• EXERCISE INSTRUCTIONS:
Take the entries below and reproduce them word for word.

• DATA:
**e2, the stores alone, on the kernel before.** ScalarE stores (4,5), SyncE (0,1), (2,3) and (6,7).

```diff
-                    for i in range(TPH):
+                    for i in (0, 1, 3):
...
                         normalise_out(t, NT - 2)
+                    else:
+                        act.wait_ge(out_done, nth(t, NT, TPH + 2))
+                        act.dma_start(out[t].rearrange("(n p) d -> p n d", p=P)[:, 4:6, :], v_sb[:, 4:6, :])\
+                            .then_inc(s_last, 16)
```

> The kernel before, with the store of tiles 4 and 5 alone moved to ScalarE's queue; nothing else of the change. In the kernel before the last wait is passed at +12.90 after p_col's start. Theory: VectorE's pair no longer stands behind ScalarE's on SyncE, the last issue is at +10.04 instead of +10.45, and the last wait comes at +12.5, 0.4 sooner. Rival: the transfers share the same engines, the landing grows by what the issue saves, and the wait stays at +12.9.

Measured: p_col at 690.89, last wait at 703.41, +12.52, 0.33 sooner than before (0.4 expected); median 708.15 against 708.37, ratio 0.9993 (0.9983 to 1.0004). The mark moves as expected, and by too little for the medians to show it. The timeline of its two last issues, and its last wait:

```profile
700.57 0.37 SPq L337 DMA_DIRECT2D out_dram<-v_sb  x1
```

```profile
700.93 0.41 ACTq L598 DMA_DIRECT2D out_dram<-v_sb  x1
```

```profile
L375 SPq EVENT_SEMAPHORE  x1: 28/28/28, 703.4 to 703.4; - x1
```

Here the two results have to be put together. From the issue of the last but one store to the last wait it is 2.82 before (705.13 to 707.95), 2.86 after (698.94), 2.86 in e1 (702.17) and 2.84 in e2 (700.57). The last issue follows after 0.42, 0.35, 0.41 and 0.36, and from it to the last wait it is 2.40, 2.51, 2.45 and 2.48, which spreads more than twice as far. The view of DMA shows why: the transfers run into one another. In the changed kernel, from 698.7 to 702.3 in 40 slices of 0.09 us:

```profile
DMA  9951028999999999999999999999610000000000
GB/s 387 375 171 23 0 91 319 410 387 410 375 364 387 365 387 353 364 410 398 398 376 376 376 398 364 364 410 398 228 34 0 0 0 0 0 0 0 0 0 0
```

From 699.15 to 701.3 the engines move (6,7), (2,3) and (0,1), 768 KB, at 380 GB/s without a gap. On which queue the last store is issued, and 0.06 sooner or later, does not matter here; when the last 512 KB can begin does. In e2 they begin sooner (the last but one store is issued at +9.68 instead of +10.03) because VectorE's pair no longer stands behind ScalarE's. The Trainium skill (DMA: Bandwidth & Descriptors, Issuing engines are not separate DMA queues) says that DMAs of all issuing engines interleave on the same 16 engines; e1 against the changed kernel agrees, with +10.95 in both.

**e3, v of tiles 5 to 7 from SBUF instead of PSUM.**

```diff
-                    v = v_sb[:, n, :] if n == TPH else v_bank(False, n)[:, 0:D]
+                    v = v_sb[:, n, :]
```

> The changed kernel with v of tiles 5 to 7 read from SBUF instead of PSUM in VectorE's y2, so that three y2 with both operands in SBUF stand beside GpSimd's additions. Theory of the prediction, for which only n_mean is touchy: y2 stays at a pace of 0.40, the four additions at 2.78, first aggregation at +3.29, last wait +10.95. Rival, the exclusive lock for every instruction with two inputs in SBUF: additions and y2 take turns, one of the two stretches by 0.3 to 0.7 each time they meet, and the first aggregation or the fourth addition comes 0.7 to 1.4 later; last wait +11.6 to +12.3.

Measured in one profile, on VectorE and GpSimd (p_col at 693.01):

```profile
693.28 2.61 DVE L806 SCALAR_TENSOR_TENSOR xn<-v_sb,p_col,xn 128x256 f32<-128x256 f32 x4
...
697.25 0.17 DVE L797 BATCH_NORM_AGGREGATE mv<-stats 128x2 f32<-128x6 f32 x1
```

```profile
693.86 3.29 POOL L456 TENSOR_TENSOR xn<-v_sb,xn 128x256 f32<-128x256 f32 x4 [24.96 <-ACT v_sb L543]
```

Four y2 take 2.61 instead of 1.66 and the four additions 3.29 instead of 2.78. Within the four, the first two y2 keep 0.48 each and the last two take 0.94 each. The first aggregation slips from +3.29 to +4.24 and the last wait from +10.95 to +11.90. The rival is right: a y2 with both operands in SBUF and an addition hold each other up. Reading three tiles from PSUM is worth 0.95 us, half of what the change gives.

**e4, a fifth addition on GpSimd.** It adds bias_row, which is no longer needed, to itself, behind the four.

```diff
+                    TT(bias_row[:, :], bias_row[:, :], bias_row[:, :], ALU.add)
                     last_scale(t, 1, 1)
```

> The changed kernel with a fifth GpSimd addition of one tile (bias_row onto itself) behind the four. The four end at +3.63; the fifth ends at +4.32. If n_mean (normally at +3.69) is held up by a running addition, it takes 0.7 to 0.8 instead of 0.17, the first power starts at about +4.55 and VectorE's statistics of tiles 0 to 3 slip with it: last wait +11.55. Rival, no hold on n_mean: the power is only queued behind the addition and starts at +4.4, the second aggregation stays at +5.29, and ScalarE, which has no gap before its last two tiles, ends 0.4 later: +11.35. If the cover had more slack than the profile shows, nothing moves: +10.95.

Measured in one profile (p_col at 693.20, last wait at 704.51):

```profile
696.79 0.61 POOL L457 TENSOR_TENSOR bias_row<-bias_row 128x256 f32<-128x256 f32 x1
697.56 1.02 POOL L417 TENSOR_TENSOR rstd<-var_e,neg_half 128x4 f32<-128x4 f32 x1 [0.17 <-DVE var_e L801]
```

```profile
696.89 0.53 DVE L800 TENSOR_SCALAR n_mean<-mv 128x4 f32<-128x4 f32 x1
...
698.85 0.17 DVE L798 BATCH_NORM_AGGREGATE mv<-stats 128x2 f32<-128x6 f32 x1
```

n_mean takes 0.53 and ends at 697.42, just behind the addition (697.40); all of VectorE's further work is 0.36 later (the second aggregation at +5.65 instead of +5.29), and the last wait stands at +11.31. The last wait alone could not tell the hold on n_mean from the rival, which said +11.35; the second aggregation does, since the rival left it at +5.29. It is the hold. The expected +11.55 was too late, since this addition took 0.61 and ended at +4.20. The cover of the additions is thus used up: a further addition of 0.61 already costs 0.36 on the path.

• ANSWER AREA:
**e2, the stores alone, on the kernel before.** ScalarE stores (4,5), SyncE (0,1), (2,3) and (6,7).

```diff
-                    for i in range(TPH):
+                    for i in (0, 1, 3):
...
                         normalise_out(t, NT - 2)
+                    else:
+                        act.wait_ge(out_done, nth(t, NT, TPH + 2))
+                        act.dma_start(out[t].rearrange("(n p) d -> p n d", p=P)[:, 4:6, :], v_sb[:, 4:6, :])\
+                            .then_inc(s_last, 16)
```

> The kernel before, with the store of tiles 4 and 5 alone moved to ScalarE's queue; nothing else of the change. In the kernel before the last wait is passed at +12.90 after p_col's start. Theory: VectorE's pair no longer stands behind ScalarE's on SyncE, the last issue is at +10.04 instead of +10.45, and the last wait comes at +12.5, 0.4 sooner. Rival: the transfers share the same engines, the landing grows by what the issue saves, and the wait stays at +12.9.

Measured: p_col at 690.89, last wait at 703.41, +12.52, 0.33 sooner than before (0.4 expected); median 708.15 against 708.37, ratio 0.9993 (0.9983 to 1.0004). The mark moves as expected, and by too little for the medians to show it. The timeline of its two last issues, and its last wait:

```profile
700.57 0.37 SPq L337 DMA_DIRECT2D out_dram<-v_sb  x1
```

```profile
700.93 0.41 ACTq L598 DMA_DIRECT2D out_dram<-v_sb  x1
```

```profile
L375 SPq EVENT_SEMAPHORE  x1: 28/28/28, 703.4 to 703.4; - x1
```

Here the two results have to be put together. From the issue of the last but one store to the last wait it is 2.82 before (705.13 to 707.95), 2.86 after (698.94), 2.86 in e1 (702.17) and 2.84 in e2 (700.57). The last issue follows after 0.42, 0.35, 0.41 and 0.36, and from it to the last wait it is 2.40, 2.51, 2.45 and 2.48, which spreads more than twice as far. The view of DMA shows why: the transfers run into one another. In the changed kernel, from 698.7 to 702.3 in 40 slices of 0.09 us:

```profile
DMA  9951028999999999999999999999610000000000
GB/s 387 375 171 23 0 91 319 410 387 410 375 364 387 365 387 353 364 410 398 398 376 376 376 398 364 364 410 398 228 34 0 0 0 0 0 0 0 0 0 0
```

From 699.15 to 701.3 the engines move (6,7), (2,3) and (0,1), 768 KB, at 380 GB/s without a gap. On which queue the last store is issued, and 0.06 sooner or later, does not matter here; when the last 512 KB can begin does. In e2 they begin sooner (the last but one store is issued at +9.68 instead of +10.03) because VectorE's pair no longer stands behind ScalarE's. The Trainium skill (DMA: Bandwidth & Descriptors, Issuing engines are not separate DMA queues) says that DMAs of all issuing engines interleave on the same 16 engines; e1 against the changed kernel agrees, with +10.95 in both.

**e3, v of tiles 5 to 7 from SBUF instead of PSUM.**

```diff
-                    v = v_sb[:, n, :] if n == TPH else v_bank(False, n)[:, 0:D]
+                    v = v_sb[:, n, :]
```

> The changed kernel with v of tiles 5 to 7 read from SBUF instead of PSUM in VectorE's y2, so that three y2 with both operands in SBUF stand beside GpSimd's additions. Theory of the prediction, for which only n_mean is touchy: y2 stays at a pace of 0.40, the four additions at 2.78, first aggregation at +3.29, last wait +10.95. Rival, the exclusive lock for every instruction with two inputs in SBUF: additions and y2 take turns, one of the two stretches by 0.3 to 0.7 each time they meet, and the first aggregation or the fourth addition comes 0.7 to 1.4 later; last wait +11.6 to +12.3.

Measured in one profile, on VectorE and GpSimd (p_col at 693.01):

```profile
693.28 2.61 DVE L806 SCALAR_TENSOR_TENSOR xn<-v_sb,p_col,xn 128x256 f32<-128x256 f32 x4
...
697.25 0.17 DVE L797 BATCH_NORM_AGGREGATE mv<-stats 128x2 f32<-128x6 f32 x1
```

```profile
693.86 3.29 POOL L456 TENSOR_TENSOR xn<-v_sb,xn 128x256 f32<-128x256 f32 x4 [24.96 <-ACT v_sb L543]
```

Four y2 take 2.61 instead of 1.66 and the four additions 3.29 instead of 2.78. Within the four, the first two y2 keep 0.48 each and the last two take 0.94 each. The first aggregation slips from +3.29 to +4.24 and the last wait from +10.95 to +11.90. The rival is right: a y2 with both operands in SBUF and an addition hold each other up. Reading three tiles from PSUM is worth 0.95 us, half of what the change gives.

**e4, a fifth addition on GpSimd.** It adds bias_row, which is no longer needed, to itself, behind the four.

```diff
+                    TT(bias_row[:, :], bias_row[:, :], bias_row[:, :], ALU.add)
                     last_scale(t, 1, 1)
```

> The changed kernel with a fifth GpSimd addition of one tile (bias_row onto itself) behind the four. The four end at +3.63; the fifth ends at +4.32. If n_mean (normally at +3.69) is held up by a running addition, it takes 0.7 to 0.8 instead of 0.17, the first power starts at about +4.55 and VectorE's statistics of tiles 0 to 3 slip with it: last wait +11.55. Rival, no hold on n_mean: the power is only queued behind the addition and starts at +4.4, the second aggregation stays at +5.29, and ScalarE, which has no gap before its last two tiles, ends 0.4 later: +11.35. If the cover had more slack than the profile shows, nothing moves: +10.95.

Measured in one profile (p_col at 693.20, last wait at 704.51):

```profile
696.79 0.61 POOL L457 TENSOR_TENSOR bias_row<-bias_row 128x256 f32<-128x256 f32 x1
697.56 1.02 POOL L417 TENSOR_TENSOR rstd<-var_e,neg_half 128x4 f32<-128x4 f32 x1 [0.17 <-DVE var_e L801]
```

```profile
696.89 0.53 DVE L800 TENSOR_SCALAR n_mean<-mv 128x4 f32<-128x4 f32 x1
...
698.85 0.17 DVE L798 BATCH_NORM_AGGREGATE mv<-stats 128x2 f32<-128x6 f32 x1
```

n_mean takes 0.53 and ends at 697.42, just behind the addition (697.40); all of VectorE's further work is 0.36 later (the second aggregation at +5.65 instead of +5.29), and the last wait stands at +11.31. The last wait alone could not tell the hold on n_mean from the rival, which said +11.35; the second aggregation does, since the rival left it at +5.29. It is the hold. The expected +11.55 was too late, since this addition took 0.61 and ended at +4.20. The cover of the additions is thus used up: a further addition of 0.61 already costs 0.36 on the path.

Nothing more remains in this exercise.